The news conference’s timing — a day before state Rep. Alan Williams, D-Tallahassee, gets a hearing on his bill to repeal “stand your ground” — showed Democrats have confused messages, Gaetz said.

“House Democrats have found themselves on the wrong side of the issue,” he told reporters.

The hearing on Williams’ bill, HB 4003, is scheduled to begin at 3 p.m. Thursday.

At the news conference, Thurston said House Democrats are focusing on Senate efforts to fix what Democrats consider flaws in the law, passed it in 2005 and signed by then-Gov. Jeb Bush.

A Senate bill sponsored by state Sen.
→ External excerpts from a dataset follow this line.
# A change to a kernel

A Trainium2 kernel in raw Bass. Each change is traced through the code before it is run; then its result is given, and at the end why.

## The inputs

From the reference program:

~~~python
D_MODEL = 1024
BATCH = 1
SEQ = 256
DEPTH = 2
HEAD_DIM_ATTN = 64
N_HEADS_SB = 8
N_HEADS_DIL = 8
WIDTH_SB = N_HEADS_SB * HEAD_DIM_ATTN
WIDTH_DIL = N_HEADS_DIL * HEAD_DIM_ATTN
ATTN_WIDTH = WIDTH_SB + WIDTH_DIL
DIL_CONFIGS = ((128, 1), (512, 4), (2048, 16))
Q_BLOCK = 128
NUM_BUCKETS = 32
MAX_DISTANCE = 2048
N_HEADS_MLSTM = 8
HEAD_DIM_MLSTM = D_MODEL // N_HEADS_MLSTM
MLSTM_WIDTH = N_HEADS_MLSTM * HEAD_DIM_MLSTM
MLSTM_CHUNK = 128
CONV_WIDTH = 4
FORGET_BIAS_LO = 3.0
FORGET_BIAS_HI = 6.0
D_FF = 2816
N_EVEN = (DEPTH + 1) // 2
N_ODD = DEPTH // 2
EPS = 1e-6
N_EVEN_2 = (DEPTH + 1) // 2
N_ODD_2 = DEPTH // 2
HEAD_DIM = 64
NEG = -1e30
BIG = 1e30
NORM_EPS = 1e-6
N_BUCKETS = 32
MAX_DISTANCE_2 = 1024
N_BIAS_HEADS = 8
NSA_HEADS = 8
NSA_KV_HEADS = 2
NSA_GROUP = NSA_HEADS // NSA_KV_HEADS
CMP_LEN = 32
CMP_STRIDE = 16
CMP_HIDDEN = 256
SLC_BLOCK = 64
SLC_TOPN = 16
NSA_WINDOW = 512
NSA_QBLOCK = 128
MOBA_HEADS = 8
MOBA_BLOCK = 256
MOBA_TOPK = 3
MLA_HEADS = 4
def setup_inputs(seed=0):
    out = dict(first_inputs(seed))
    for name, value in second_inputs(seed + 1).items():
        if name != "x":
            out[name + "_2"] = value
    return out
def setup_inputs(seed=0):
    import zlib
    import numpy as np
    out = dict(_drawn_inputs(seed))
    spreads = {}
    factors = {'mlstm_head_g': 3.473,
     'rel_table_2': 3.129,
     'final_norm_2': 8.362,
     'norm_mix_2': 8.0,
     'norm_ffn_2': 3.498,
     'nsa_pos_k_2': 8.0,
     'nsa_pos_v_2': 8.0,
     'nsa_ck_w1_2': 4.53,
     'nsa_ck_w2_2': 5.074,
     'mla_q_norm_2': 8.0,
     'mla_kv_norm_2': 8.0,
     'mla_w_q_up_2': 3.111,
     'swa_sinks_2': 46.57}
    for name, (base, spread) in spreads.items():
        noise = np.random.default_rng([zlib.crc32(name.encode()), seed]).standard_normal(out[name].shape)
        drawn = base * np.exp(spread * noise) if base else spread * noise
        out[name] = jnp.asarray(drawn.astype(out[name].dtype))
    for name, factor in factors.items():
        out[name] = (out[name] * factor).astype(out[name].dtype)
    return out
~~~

David Simmons, R-Altamonte Springs, and Senate Minority Leader Chris Smith, D-Fort Lauderdale, aims to clarify some provisions, including new requirements for standards for neighborhood watch groups and definitions allowing the initial aggressor in a confrontation to use it as a defense.
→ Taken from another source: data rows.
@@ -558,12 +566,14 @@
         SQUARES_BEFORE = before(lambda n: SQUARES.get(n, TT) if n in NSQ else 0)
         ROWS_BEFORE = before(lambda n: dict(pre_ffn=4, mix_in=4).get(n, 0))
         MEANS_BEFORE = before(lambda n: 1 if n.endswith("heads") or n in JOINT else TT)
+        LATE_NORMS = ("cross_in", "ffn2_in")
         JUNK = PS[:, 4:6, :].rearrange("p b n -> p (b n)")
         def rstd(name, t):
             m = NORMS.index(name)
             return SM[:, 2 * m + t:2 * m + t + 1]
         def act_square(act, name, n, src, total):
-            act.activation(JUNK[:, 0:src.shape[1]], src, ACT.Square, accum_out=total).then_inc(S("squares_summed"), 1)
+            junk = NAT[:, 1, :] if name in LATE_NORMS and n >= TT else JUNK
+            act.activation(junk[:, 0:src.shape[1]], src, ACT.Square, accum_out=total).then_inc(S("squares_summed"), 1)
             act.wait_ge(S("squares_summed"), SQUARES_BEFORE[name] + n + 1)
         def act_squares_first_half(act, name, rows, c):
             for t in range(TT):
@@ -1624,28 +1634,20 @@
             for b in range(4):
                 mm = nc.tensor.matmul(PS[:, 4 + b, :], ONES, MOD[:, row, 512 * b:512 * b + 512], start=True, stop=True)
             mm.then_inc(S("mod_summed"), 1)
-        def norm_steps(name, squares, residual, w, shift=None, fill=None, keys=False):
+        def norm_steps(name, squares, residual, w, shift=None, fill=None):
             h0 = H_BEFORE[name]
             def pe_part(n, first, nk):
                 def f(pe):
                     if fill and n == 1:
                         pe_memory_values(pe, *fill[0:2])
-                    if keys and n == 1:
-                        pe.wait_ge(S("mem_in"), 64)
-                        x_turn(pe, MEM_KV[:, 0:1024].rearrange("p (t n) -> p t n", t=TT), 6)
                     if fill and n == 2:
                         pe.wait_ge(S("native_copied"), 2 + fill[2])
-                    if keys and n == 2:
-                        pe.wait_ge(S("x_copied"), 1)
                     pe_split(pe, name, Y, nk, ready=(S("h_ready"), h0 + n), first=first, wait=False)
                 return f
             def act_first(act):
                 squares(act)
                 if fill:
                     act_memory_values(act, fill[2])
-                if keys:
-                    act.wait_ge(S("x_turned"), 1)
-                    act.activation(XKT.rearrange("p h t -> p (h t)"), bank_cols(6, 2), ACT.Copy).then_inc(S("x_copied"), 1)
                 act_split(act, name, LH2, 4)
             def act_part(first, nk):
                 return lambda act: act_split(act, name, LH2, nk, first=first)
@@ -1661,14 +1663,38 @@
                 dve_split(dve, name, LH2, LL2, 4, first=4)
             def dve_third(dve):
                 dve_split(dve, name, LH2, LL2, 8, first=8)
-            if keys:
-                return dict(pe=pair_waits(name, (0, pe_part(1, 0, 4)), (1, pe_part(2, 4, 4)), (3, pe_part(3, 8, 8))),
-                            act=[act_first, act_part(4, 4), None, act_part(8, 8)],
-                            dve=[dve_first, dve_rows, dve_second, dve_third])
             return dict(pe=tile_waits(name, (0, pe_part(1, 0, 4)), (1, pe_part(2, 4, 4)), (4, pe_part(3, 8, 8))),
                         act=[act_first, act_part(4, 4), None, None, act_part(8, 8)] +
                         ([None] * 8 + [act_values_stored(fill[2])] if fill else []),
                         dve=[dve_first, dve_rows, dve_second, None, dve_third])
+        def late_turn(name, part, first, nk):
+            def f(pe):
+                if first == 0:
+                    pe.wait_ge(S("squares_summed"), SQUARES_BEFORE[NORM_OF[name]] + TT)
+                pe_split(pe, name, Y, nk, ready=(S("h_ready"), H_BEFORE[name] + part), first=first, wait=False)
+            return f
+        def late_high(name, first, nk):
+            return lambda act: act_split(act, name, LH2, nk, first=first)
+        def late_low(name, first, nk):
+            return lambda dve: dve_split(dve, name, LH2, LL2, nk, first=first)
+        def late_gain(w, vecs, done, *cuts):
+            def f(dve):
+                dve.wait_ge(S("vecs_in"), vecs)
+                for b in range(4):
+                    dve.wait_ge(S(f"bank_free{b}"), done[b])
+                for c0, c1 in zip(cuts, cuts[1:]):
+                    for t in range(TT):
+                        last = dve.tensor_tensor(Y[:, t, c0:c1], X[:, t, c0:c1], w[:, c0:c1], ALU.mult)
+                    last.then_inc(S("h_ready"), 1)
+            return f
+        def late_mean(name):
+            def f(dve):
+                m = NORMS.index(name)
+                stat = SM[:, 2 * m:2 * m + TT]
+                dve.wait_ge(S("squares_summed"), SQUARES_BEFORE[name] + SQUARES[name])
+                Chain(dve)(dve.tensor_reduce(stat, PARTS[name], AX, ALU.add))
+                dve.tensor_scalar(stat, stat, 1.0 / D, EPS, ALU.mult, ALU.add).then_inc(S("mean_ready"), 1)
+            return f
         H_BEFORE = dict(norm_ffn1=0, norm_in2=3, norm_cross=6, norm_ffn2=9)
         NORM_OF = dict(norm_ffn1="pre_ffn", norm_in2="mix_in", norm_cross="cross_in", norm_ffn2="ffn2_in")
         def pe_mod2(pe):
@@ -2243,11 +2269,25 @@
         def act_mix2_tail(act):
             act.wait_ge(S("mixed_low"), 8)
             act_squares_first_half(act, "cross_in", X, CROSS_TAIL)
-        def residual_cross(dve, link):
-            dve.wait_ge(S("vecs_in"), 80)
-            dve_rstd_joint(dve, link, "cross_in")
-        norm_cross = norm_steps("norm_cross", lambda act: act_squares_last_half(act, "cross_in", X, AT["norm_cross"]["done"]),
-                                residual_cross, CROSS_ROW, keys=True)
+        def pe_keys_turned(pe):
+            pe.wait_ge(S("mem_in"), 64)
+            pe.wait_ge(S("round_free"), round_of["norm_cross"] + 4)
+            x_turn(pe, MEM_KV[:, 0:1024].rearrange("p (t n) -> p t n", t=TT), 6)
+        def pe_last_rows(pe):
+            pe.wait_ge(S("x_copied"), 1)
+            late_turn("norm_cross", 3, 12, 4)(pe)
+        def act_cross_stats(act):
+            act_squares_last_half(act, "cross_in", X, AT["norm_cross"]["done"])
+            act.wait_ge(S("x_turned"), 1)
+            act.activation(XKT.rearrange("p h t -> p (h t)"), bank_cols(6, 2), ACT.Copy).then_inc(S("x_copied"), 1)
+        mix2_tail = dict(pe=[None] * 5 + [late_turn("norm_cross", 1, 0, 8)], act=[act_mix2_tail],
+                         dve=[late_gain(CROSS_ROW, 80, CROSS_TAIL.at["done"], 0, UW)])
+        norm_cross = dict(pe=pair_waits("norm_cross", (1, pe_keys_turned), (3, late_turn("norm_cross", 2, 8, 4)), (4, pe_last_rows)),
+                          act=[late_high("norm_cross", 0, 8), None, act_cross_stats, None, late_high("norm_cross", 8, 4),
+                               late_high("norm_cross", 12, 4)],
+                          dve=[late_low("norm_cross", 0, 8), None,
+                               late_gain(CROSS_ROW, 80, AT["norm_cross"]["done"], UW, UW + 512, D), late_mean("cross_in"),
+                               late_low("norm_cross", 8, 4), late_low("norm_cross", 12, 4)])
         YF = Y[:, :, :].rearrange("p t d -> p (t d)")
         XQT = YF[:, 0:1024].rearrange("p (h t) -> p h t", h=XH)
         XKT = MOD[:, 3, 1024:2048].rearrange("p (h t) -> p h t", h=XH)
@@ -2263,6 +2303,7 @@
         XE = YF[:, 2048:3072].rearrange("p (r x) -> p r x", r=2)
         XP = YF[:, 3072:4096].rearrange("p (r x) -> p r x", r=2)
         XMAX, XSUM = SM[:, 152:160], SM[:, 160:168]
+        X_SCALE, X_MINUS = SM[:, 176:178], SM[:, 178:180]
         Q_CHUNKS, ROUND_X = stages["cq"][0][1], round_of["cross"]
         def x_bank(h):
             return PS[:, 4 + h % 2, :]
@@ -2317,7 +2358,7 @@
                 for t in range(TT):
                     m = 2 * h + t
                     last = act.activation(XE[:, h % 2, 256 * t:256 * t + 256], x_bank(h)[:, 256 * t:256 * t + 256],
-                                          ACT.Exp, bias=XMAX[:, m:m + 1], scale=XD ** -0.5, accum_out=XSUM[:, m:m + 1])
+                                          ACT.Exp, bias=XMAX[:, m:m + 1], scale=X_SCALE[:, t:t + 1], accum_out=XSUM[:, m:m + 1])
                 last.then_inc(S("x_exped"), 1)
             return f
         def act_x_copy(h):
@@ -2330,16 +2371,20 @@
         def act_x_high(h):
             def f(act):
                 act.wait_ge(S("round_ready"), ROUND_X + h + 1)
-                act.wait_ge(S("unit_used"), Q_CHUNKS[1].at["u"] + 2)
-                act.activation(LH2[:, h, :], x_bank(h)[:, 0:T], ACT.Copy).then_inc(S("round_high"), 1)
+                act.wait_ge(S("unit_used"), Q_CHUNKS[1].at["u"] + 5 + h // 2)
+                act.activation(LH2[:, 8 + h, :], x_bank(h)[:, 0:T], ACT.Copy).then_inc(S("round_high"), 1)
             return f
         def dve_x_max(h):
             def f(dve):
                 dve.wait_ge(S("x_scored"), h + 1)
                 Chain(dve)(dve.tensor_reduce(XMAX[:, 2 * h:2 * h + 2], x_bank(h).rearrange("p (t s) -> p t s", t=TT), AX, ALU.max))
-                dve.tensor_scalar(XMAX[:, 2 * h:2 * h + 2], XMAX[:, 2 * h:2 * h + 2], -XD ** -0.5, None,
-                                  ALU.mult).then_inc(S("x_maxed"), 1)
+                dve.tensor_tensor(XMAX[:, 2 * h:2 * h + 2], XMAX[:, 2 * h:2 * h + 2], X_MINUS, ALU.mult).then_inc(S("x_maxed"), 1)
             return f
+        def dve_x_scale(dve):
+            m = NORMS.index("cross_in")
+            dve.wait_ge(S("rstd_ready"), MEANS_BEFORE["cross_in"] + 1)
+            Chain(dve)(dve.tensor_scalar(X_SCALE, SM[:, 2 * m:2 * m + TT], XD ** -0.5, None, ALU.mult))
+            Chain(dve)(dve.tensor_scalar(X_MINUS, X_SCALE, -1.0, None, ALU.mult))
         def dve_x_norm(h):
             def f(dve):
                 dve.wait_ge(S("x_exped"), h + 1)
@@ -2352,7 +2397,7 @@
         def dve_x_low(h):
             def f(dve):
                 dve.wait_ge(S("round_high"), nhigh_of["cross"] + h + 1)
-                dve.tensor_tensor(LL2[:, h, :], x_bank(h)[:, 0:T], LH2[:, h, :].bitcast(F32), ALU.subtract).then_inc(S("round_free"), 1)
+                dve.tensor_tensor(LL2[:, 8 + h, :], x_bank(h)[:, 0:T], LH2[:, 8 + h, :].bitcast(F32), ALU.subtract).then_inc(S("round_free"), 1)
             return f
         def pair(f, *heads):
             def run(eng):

The law has been a lightning rod for the state, especially after Sanford resident George Zimmerman was acquitted in July of killing teenager Trayvon Martin during a confrontation in 2011. While Zimmerman didn’t use “stand your ground” as a defense, the shooting galvanized liberals in an attack on gun laws in Florida and across the nation.

Wednesday’s news conference, Thurston said, was intended to push the party to make fine-tuning the law a priority, not act as a “big photo op for what’s going to happen tomorrow.”

“What is it state attorneys and sheriffs want?” he said. “What would be able to let us not be in a Wild West situation?”

Those answers aren’t likely to come from a hearing based on repealing the law in a Legislature dominated by Republicans who favor it, he said.

“We don’t know exactly what they’re  going to do” at the subcommittee hearing, Thurston said. “Probably not going to do one damn thing.”

Gaetz said the subcommittee would give the repeal bill the hearing it deserves.

“My job is to put bills on the agenda that are worthy of debate,” he said.

But that doesn’t mean any repeal effort is going anywhere.

“The Wild, Wild West was Florida before the ‘stand your ground’ law,” Gaetz said. “The people of Florida don’t want to see ‘stand your ground’ repealed.”